EXTRACTED ENTRIES |
==============================

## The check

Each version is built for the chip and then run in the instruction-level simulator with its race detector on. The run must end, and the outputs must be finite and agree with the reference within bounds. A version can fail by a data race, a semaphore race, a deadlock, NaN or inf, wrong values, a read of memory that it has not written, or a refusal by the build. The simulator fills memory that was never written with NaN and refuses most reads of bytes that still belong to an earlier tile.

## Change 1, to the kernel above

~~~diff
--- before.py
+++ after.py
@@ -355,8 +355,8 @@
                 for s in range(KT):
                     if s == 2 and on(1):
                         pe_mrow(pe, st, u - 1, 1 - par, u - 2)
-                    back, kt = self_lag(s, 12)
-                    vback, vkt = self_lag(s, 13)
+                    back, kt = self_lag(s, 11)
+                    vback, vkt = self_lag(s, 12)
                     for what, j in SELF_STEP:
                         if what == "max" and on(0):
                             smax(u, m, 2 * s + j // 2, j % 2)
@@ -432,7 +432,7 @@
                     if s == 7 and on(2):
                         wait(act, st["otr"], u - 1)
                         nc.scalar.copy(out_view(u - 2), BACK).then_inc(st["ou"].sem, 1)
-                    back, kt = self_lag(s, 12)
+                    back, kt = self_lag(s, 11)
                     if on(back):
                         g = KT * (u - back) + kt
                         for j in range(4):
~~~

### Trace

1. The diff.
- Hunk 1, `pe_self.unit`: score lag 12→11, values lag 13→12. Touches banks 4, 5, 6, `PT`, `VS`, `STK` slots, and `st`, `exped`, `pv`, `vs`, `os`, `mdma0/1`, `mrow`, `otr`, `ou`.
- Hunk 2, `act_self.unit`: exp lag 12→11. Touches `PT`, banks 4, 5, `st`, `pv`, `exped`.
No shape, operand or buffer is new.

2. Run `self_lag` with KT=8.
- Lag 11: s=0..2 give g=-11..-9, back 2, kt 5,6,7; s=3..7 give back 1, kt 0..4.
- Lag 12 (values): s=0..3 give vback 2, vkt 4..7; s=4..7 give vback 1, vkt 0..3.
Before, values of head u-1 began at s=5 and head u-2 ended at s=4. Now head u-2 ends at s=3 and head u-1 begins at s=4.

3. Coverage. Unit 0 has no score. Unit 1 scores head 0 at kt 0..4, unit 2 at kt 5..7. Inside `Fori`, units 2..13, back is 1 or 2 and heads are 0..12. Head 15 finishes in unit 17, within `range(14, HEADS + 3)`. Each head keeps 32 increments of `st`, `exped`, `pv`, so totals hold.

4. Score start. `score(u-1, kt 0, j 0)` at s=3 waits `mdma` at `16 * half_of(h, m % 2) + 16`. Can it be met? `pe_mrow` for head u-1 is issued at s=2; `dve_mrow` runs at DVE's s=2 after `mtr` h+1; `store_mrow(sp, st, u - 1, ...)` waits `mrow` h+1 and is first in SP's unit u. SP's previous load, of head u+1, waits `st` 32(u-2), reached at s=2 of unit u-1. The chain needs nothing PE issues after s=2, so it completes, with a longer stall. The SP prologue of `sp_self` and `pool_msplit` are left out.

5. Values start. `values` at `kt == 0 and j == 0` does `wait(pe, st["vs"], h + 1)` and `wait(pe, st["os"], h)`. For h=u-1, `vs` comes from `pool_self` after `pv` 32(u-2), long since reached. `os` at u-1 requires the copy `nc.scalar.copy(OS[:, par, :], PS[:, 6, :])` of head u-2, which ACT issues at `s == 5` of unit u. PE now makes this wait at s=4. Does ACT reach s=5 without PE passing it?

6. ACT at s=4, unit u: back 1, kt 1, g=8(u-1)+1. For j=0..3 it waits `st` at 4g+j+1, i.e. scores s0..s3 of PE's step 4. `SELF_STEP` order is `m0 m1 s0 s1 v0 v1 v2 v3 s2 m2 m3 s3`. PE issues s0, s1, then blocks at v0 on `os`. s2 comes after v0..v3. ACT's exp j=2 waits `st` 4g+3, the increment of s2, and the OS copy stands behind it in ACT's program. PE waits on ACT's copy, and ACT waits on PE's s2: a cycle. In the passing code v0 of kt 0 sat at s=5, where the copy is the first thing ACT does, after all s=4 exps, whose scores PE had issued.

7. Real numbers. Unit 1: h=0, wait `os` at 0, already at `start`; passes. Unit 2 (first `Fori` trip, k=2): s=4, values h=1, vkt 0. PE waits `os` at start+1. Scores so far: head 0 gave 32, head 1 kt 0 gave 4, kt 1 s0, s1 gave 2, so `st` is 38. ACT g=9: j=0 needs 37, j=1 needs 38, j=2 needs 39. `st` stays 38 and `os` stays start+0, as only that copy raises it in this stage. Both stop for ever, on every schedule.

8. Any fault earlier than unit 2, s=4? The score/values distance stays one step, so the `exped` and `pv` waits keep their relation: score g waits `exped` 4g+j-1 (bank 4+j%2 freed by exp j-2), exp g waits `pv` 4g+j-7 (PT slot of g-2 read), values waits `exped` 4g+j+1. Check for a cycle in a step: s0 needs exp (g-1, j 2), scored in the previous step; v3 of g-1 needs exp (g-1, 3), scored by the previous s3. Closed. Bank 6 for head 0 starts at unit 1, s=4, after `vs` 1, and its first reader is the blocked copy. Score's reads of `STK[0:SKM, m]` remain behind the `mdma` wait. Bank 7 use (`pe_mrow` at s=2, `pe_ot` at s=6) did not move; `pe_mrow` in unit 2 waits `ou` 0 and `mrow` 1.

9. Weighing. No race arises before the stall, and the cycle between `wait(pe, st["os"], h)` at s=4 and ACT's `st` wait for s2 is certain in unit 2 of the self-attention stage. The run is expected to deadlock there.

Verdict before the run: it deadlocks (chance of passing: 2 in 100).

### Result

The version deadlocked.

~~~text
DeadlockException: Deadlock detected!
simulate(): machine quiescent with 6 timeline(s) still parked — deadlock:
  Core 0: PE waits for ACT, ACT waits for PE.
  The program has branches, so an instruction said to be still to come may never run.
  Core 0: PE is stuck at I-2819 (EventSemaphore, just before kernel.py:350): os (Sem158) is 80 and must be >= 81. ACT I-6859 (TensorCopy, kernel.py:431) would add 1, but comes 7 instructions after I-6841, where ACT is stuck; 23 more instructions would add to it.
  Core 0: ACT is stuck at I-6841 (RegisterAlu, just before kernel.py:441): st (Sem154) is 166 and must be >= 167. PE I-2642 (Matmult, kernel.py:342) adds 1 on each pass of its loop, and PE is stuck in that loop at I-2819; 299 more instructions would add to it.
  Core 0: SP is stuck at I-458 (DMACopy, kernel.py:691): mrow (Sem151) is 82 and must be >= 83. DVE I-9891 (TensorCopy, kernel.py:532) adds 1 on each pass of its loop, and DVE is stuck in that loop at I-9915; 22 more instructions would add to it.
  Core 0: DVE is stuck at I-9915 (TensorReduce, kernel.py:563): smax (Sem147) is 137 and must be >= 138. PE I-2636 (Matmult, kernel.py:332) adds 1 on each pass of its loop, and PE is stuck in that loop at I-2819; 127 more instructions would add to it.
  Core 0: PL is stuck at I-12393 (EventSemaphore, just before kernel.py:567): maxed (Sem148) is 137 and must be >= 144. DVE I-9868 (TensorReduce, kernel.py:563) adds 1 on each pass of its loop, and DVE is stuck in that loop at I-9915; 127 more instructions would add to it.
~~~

==============================

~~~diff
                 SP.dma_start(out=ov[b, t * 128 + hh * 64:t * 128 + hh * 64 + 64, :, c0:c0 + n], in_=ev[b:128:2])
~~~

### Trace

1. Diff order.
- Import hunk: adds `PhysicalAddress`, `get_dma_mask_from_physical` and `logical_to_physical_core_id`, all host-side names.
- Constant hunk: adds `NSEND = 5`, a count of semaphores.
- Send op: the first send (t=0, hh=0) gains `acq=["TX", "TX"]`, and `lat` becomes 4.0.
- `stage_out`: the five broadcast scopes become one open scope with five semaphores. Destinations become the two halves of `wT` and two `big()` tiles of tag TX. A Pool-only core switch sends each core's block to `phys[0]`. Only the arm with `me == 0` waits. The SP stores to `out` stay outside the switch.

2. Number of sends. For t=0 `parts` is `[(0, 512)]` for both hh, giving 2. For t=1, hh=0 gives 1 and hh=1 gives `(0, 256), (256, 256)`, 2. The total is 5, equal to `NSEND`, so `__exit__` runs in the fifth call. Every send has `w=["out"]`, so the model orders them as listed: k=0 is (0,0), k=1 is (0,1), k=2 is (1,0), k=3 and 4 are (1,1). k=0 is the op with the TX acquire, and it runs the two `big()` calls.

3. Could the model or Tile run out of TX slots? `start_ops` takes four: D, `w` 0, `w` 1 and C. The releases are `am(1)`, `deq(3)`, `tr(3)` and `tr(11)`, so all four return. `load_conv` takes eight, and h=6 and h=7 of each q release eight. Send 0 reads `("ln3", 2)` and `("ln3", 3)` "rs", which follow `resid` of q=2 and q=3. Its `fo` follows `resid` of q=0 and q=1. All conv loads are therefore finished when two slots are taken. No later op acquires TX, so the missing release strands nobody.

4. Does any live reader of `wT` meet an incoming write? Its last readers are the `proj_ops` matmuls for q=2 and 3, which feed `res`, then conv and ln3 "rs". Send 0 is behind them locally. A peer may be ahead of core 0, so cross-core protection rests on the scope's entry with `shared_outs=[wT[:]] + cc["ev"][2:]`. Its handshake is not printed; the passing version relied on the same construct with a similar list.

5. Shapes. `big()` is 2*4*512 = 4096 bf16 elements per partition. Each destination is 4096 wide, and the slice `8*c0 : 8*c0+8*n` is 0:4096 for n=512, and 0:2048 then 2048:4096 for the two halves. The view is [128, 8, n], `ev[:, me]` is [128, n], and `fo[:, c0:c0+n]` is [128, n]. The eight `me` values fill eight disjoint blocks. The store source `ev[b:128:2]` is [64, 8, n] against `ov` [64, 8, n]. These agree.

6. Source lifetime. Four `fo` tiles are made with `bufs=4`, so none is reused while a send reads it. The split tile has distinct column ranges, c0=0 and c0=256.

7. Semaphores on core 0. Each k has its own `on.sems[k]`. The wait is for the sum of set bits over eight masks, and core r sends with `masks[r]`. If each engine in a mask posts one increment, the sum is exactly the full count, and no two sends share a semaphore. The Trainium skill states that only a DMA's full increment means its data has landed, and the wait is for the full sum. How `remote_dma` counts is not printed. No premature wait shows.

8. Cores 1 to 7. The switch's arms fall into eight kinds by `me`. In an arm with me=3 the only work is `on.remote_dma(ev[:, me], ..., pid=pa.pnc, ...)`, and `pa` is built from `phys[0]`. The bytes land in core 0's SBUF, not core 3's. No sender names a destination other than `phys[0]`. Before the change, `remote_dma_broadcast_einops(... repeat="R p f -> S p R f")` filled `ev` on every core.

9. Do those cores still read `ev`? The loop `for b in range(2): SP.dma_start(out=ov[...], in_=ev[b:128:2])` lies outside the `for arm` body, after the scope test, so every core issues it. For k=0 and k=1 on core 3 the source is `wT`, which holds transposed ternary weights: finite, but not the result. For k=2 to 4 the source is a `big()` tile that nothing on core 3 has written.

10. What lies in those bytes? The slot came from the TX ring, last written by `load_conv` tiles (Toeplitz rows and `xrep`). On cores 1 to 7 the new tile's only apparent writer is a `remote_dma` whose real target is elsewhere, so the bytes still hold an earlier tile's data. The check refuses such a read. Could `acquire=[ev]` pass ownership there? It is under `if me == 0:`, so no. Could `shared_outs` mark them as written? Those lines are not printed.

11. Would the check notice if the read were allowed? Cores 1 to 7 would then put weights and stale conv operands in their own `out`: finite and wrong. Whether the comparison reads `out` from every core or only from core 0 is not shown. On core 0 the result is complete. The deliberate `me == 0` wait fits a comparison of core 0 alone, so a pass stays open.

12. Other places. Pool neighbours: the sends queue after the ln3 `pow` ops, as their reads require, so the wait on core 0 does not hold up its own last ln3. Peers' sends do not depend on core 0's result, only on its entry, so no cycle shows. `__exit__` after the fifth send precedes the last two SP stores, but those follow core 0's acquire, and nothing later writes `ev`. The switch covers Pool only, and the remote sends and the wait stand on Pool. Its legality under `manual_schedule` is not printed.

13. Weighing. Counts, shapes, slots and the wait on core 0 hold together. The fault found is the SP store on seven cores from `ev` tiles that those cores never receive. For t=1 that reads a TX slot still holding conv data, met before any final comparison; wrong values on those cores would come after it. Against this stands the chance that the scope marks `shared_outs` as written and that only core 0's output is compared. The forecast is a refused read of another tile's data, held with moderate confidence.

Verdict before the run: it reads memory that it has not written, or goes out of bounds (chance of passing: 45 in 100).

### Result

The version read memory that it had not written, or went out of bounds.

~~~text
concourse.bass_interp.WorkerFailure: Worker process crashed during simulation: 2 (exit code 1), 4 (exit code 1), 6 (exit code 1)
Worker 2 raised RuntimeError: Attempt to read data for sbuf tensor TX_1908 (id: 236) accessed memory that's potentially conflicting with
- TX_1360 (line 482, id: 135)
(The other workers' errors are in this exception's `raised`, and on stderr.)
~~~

==============================

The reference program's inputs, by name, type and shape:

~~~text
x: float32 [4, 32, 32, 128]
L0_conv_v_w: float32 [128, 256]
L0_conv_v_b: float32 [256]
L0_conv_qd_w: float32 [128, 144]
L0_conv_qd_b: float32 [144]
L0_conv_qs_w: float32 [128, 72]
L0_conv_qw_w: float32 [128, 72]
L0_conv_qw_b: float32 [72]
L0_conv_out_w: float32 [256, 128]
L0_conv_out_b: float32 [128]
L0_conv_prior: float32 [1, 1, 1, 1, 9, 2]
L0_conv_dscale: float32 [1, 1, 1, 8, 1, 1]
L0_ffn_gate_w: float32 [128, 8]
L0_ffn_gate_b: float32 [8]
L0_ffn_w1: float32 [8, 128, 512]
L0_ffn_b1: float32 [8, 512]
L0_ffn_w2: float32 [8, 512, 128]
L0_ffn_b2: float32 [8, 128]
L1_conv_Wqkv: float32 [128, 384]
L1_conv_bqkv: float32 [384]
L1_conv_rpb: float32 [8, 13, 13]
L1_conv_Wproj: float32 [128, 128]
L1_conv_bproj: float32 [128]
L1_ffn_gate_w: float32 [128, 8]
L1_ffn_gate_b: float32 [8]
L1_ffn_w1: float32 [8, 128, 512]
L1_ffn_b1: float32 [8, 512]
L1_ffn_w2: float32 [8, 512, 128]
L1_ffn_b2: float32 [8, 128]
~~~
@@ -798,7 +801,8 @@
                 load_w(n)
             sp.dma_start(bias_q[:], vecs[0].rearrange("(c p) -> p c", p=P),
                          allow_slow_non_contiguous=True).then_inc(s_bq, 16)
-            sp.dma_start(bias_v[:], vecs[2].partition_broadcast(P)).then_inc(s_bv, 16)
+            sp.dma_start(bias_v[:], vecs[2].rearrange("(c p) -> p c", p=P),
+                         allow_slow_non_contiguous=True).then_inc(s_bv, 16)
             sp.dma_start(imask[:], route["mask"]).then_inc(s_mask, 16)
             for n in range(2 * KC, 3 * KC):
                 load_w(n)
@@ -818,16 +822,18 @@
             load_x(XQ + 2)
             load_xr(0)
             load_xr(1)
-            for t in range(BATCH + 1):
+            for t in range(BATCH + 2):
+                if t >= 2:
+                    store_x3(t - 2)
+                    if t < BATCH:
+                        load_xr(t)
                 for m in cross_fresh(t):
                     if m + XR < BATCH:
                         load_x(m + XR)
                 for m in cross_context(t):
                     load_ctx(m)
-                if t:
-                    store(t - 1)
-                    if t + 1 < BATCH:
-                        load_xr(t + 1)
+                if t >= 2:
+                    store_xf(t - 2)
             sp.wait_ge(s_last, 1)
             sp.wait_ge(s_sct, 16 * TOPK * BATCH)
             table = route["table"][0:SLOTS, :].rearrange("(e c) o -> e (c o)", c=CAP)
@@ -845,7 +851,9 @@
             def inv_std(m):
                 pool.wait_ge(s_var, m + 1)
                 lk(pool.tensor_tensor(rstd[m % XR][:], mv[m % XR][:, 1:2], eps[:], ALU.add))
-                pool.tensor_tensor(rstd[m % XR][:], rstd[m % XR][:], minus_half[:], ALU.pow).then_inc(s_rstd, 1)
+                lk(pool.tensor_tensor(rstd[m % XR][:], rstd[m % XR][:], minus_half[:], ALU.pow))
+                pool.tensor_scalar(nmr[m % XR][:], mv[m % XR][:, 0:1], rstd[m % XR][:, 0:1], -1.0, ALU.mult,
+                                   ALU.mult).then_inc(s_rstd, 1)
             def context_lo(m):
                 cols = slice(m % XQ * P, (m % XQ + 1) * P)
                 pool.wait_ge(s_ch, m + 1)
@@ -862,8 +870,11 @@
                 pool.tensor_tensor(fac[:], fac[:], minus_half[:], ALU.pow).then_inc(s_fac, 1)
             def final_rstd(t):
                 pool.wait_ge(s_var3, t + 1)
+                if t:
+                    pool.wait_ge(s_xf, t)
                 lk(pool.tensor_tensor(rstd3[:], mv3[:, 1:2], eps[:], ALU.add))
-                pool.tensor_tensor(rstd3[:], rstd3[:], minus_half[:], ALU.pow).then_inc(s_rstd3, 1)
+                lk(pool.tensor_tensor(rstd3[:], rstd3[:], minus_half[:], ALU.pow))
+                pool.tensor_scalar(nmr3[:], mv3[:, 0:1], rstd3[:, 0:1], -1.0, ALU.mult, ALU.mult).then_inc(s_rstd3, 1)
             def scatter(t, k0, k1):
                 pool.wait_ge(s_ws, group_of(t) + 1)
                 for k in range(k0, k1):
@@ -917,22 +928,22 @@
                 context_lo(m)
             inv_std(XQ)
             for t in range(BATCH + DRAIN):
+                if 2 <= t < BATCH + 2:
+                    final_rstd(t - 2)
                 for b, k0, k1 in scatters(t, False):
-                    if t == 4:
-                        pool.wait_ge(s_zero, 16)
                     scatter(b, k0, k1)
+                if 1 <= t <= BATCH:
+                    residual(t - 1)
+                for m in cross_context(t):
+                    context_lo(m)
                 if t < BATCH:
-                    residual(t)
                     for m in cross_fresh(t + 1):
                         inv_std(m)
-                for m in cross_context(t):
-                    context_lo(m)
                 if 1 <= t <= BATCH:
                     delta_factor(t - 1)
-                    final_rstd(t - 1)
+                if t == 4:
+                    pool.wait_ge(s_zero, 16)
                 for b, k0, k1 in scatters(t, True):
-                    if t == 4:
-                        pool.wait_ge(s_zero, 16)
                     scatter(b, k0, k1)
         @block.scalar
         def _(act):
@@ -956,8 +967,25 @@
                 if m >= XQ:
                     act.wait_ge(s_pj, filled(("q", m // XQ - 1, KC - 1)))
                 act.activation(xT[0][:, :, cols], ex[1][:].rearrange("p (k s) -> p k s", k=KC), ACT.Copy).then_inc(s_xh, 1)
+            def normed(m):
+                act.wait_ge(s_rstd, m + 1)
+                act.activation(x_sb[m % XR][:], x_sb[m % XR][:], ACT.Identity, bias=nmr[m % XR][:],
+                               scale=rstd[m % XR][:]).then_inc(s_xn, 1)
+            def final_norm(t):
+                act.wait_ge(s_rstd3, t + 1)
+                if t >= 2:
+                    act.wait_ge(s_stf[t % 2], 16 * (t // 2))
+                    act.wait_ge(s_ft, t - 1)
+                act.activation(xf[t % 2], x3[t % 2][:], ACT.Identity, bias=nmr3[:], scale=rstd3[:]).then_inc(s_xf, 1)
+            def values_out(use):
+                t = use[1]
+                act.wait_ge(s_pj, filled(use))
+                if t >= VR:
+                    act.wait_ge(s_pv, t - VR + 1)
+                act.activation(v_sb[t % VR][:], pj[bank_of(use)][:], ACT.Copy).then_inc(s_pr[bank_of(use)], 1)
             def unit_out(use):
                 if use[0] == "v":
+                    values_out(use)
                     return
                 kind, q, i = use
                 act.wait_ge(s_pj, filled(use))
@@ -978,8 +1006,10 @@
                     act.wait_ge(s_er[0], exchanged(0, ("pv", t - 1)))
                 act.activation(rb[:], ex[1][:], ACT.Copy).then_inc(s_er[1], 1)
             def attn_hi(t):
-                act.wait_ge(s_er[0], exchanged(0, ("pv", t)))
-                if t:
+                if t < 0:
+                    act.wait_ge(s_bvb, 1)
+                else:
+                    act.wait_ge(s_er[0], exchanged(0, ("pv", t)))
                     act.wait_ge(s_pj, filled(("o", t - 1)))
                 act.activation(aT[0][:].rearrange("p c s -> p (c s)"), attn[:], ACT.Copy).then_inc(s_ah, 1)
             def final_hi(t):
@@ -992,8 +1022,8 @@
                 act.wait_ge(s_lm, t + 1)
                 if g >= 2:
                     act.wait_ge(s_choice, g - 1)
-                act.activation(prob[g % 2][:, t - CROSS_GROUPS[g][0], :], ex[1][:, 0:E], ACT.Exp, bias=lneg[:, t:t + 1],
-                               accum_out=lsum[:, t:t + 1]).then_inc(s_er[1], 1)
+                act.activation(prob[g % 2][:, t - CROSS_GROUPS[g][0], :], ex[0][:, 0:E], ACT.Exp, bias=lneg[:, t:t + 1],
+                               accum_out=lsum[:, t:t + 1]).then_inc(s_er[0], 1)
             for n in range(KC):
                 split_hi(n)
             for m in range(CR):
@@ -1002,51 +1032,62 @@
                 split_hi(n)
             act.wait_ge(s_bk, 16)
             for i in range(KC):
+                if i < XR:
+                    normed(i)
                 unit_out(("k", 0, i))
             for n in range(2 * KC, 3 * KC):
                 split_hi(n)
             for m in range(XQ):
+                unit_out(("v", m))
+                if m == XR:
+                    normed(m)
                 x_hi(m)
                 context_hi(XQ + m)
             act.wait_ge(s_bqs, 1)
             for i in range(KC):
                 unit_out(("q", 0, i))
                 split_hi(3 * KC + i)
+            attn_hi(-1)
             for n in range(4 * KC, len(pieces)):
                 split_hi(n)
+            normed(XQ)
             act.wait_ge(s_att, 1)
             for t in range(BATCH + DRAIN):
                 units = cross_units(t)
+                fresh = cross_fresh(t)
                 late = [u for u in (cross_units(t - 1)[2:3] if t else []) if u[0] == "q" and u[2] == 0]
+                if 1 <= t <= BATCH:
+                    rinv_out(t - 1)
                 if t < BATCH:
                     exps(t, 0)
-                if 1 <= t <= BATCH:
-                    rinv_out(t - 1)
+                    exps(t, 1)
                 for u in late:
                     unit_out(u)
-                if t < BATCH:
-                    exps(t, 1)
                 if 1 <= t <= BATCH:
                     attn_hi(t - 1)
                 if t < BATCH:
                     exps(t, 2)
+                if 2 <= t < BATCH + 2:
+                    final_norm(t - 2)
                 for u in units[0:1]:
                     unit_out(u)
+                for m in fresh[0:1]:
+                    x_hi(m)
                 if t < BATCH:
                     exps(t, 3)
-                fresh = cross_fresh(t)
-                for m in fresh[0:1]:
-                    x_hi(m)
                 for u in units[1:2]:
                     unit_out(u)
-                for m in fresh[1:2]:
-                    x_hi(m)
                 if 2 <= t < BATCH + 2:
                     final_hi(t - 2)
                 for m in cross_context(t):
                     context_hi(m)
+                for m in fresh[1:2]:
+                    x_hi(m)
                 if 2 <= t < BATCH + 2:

==============================

EXERCISE GOAL |
Reproduce verbatim only the segment of the listing bounded by the line containing "- Import hunk: adds" and the line containing "4. Does any", with both boundary lines included.

TASK ANSWER |
- Import hunk: adds `PhysicalAddress`, `get_dma_mask_from_physical` and `logical_to_physical_core_id`, all host-side names.
- Constant hunk: adds `NSEND = 5`, a count of semaphores.
- Send op: the first send (t=0, hh=0) gains `acq=["TX", "TX"]`, and `lat` becomes 4.0.
- `stage_out`: the five broadcast scopes become one open scope with five semaphores. Destinations become the two halves of `wT` and two `big()` tiles of tag TX. A Pool-only core switch sends each core's block to `phys[0]`. Only the arm with `me == 0` waits. The SP stores to `out` stay outside the switch.

2. Number of sends. For t=0 `parts` is `[(0, 512)]` for both hh, giving 2. For t=1, hh=0 gives 1 and hh=1 gives `(0, 256), (256, 256)`, 2. The total is 5, equal to `NSEND`, so `__exit__` runs in the fifth call. Every send has `w=["out"]`, so the model orders them as listed: k=0 is (0,0), k=1 is (0,1), k=2 is (1,0), k=3 and 4 are (1,1). k=0 is the op with the TX acquire, and it runs the two `big()` calls.

3. Could the model or Tile run out of TX slots? `start_ops` takes four: D, `w` 0, `w` 1 and C. The releases are `am(1)`, `deq(3)`, `tr(3)` and `tr(11)`, so all four return. `load_conv` takes eight, and h=6 and h=7 of each q release eight. Send 0 reads `("ln3", 2)` and `("ln3", 3)` "rs", which follow `resid` of q=2 and q=3. Its `fo` follows `resid` of q=0 and q=1. All conv loads are therefore finished when two slots are taken. No later op acquires TX, so the missing release strands nobody.

4. Does any live reader of `wT` meet an incoming write? Its last readers are the `proj_ops` matmuls for q=2 and 3, which feed `res`, then conv and ln3 "rs". Send 0 is behind them locally. A peer may be ahead of core 0, so cross-core protection rests on the scope's entry with `shared_outs=[wT[:]] + cc["ev"][2:]`. Its handshake is not printed; the passing version relied on the same construct with a similar list.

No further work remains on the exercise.